Check every line below for the string "mean", and copy the lines that contain it.

╭─ EXERCISE MATERIAL

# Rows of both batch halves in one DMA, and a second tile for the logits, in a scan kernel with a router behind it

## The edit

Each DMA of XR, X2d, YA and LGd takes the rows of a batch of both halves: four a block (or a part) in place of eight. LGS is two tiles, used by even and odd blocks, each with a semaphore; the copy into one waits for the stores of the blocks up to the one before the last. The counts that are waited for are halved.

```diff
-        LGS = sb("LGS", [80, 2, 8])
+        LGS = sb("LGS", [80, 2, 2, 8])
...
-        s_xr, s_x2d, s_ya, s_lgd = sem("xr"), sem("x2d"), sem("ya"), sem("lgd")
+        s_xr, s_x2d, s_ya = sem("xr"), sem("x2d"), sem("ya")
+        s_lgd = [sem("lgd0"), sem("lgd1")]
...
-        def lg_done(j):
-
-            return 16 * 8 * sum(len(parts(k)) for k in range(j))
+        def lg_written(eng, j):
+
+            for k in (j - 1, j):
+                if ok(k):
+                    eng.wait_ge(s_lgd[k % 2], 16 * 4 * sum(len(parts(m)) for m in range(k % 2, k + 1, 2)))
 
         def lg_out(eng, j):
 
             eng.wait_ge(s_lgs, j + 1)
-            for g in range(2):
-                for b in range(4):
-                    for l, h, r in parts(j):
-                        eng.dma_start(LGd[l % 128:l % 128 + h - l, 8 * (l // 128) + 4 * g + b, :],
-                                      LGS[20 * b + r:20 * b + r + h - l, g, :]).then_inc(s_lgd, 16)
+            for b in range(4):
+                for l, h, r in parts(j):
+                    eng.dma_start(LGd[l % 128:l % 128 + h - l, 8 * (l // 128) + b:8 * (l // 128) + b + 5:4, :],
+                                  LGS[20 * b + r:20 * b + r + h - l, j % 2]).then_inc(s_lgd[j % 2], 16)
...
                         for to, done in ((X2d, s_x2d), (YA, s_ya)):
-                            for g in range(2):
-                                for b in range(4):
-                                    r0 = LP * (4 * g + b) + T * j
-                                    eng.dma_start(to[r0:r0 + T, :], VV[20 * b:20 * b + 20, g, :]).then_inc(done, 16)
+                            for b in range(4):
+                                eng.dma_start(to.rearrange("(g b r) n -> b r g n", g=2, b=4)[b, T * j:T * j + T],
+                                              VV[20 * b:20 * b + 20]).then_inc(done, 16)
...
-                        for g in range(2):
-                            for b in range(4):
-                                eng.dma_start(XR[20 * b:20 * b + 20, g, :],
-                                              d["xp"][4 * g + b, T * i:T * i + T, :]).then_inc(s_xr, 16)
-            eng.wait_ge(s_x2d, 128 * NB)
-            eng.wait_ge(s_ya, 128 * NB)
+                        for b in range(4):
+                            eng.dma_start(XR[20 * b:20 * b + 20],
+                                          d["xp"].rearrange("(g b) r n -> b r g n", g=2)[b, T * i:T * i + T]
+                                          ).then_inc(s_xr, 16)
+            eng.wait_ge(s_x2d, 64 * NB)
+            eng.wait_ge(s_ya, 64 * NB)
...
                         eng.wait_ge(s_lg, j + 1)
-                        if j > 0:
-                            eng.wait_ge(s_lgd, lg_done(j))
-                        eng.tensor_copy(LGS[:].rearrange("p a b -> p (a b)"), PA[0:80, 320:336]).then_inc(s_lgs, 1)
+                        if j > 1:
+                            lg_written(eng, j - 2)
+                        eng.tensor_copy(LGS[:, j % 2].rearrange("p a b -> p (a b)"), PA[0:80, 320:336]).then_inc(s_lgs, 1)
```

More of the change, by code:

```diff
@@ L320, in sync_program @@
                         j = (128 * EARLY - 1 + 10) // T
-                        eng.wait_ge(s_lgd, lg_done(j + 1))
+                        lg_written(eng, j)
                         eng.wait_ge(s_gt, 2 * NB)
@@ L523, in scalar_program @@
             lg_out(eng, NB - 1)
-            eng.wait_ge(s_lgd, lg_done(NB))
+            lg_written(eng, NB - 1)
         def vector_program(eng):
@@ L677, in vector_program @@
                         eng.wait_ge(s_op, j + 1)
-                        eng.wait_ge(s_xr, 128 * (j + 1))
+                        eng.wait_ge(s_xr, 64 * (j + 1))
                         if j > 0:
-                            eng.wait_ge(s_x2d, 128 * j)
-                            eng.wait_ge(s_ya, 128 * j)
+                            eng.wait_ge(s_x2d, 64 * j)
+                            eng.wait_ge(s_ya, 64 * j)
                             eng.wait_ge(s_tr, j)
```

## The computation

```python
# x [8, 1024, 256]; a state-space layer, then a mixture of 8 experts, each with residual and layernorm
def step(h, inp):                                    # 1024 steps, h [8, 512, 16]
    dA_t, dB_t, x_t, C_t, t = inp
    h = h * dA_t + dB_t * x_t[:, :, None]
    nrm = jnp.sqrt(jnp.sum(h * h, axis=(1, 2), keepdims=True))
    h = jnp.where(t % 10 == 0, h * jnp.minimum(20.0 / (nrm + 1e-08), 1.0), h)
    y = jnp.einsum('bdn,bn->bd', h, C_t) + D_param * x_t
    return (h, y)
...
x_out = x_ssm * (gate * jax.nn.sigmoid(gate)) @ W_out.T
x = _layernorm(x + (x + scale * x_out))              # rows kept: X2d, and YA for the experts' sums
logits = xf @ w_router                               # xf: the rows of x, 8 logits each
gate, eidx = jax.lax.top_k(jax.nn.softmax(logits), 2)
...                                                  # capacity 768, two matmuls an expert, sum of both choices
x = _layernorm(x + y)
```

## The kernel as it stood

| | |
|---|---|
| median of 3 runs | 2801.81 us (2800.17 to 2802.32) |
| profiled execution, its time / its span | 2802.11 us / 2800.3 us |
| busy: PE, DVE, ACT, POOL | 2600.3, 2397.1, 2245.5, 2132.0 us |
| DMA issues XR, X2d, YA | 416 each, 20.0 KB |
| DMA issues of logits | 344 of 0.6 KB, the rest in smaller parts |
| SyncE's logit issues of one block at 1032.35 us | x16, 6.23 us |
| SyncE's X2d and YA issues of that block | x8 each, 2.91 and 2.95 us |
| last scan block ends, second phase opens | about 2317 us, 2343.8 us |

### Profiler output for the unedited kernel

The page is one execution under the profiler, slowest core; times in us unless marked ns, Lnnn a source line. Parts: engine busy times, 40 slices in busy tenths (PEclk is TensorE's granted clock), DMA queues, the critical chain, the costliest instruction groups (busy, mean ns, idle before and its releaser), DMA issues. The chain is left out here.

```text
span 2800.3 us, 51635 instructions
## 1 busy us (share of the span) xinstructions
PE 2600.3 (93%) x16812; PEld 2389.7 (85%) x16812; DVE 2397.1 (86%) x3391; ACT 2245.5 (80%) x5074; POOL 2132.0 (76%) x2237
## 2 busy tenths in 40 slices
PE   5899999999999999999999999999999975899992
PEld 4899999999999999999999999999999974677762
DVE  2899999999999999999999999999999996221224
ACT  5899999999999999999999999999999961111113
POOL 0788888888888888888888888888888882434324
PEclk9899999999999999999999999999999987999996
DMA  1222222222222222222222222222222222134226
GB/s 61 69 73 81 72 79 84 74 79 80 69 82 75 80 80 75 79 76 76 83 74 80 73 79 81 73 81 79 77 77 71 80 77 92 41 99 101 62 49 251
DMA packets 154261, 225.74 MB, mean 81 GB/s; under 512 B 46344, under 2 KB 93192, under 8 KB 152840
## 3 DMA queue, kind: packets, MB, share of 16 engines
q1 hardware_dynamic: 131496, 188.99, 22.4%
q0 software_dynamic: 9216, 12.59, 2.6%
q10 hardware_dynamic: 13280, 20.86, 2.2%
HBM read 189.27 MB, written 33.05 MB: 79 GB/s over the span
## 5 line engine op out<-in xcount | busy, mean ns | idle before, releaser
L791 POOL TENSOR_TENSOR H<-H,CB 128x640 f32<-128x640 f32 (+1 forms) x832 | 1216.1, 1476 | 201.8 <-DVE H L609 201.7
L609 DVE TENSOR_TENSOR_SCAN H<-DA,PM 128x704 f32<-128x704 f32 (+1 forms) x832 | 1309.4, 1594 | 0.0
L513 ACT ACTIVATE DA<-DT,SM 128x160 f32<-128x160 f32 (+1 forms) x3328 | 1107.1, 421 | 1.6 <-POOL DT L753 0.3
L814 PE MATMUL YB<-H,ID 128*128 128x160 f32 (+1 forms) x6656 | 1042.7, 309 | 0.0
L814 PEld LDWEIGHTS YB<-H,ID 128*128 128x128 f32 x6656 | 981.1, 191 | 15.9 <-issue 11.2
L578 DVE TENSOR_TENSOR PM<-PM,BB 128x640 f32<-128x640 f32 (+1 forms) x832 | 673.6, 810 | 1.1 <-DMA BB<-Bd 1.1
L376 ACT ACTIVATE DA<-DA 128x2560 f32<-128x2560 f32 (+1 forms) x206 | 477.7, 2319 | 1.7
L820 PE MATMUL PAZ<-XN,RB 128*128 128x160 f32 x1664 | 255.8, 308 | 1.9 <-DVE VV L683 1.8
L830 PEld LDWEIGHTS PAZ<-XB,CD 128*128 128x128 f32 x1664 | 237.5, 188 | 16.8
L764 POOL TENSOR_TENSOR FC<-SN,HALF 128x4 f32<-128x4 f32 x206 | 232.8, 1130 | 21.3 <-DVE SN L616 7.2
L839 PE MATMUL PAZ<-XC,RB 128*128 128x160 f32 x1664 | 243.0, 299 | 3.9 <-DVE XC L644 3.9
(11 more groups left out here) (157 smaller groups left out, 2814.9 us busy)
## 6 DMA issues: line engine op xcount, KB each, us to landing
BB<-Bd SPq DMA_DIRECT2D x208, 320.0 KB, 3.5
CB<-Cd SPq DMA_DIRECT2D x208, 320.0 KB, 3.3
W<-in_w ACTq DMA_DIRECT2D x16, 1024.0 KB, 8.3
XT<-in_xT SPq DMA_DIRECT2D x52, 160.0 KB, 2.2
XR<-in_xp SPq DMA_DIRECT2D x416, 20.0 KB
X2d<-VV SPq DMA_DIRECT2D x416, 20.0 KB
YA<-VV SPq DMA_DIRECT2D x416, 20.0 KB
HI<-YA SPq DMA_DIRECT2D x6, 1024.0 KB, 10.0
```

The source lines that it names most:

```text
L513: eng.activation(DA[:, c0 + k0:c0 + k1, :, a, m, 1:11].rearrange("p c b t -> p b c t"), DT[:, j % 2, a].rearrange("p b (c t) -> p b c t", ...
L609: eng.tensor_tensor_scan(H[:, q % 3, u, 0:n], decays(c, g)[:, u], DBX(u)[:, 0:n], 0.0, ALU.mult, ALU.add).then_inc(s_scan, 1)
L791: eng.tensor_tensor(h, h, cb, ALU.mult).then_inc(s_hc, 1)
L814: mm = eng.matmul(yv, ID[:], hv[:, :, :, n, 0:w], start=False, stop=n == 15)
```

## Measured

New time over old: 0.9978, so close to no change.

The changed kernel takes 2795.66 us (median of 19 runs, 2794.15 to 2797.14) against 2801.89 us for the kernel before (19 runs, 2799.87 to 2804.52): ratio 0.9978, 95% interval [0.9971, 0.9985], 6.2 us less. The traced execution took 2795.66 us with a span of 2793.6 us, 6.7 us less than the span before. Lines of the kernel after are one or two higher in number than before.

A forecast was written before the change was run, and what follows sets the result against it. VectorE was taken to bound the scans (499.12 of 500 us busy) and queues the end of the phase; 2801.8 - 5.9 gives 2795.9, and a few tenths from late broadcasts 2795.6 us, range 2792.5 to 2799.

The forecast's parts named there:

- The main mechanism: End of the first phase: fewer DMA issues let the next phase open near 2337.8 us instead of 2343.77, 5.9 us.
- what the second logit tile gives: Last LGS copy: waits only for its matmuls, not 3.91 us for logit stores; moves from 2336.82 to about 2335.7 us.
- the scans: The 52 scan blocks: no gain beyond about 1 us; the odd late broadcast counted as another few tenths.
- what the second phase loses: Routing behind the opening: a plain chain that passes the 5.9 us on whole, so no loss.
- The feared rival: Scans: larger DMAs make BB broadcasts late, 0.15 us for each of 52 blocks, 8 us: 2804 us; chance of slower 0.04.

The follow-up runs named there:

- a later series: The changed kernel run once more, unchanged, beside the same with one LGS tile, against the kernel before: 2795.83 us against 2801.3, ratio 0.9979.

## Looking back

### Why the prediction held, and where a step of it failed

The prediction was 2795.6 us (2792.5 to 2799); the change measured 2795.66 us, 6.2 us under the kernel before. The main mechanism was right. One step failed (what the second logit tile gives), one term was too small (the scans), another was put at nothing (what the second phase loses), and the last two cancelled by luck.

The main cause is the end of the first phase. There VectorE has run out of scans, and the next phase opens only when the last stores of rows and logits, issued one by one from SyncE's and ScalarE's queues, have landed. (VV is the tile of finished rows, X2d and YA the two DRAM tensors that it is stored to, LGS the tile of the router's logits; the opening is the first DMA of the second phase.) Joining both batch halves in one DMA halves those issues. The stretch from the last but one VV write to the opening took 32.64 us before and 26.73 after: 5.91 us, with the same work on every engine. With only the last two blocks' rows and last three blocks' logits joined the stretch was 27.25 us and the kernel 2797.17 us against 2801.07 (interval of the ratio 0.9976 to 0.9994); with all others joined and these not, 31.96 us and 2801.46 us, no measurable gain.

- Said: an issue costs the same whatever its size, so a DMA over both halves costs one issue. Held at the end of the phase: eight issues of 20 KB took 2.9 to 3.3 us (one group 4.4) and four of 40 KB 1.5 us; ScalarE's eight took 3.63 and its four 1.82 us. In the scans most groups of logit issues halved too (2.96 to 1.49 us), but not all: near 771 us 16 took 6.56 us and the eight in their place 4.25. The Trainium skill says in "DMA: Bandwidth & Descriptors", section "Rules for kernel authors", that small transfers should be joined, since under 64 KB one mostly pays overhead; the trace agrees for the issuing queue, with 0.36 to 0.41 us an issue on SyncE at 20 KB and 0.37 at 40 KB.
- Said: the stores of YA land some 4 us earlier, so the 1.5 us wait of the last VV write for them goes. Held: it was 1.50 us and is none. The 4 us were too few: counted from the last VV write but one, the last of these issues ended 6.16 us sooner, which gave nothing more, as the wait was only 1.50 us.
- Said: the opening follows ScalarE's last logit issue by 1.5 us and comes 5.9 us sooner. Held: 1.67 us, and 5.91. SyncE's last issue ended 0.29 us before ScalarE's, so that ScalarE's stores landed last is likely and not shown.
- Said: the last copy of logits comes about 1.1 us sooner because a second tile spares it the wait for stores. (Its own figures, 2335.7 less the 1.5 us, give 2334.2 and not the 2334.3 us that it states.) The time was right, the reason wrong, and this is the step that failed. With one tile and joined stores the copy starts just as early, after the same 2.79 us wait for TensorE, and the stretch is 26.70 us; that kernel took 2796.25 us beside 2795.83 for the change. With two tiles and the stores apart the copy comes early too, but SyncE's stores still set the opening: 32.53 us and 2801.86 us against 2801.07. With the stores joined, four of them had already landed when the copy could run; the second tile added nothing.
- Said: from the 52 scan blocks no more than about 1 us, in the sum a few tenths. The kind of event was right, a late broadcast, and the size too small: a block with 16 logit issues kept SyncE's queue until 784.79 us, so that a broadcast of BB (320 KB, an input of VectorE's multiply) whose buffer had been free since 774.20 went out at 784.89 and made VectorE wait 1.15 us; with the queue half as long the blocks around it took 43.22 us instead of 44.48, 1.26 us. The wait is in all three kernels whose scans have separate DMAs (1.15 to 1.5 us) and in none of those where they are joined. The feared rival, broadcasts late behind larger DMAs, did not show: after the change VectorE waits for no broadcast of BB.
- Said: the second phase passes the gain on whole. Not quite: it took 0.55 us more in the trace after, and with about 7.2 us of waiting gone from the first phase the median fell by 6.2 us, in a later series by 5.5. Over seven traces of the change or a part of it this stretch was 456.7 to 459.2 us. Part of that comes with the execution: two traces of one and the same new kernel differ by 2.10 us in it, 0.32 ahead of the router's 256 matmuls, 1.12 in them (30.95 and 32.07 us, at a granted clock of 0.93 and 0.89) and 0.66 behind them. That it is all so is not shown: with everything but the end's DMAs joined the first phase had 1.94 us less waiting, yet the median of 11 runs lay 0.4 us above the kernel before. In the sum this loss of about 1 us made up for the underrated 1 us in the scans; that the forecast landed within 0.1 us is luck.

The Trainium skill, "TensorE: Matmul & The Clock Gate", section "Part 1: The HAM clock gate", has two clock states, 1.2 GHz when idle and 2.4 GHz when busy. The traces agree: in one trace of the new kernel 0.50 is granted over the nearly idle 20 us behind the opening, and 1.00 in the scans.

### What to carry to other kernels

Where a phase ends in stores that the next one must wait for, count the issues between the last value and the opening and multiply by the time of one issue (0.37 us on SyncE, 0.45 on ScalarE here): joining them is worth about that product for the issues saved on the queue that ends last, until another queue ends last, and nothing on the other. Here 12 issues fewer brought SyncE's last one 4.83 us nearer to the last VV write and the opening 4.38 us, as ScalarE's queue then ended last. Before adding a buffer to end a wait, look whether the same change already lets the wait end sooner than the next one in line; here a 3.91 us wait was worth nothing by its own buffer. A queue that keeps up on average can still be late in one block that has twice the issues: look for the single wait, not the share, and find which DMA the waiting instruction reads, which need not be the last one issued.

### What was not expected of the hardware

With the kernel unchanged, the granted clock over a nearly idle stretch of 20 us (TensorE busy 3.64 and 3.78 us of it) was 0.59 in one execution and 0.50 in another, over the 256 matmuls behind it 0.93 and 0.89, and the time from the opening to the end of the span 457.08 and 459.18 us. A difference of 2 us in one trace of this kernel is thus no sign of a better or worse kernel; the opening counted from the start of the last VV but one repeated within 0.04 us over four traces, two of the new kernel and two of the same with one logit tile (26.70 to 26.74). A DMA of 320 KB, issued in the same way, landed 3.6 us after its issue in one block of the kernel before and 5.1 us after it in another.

╰─

**ANSWER TO THIS EXERCISE:**
The page is one execution under the profiler, slowest core; times in us unless marked ns, Lnnn a source line. Parts: engine busy times, 40 slices in busy tenths (PEclk is TensorE's granted clock), DMA queues, the critical chain, the costliest instruction groups (busy, mean ns, idle before and its releaser), DMA issues. The chain is left out here.
DMA packets 154261, 225.74 MB, mean 81 GB/s; under 512 B 46344, under 2 KB 93192, under 8 KB 152840
## 5 line engine op out<-in xcount | busy, mean ns | idle before, releaser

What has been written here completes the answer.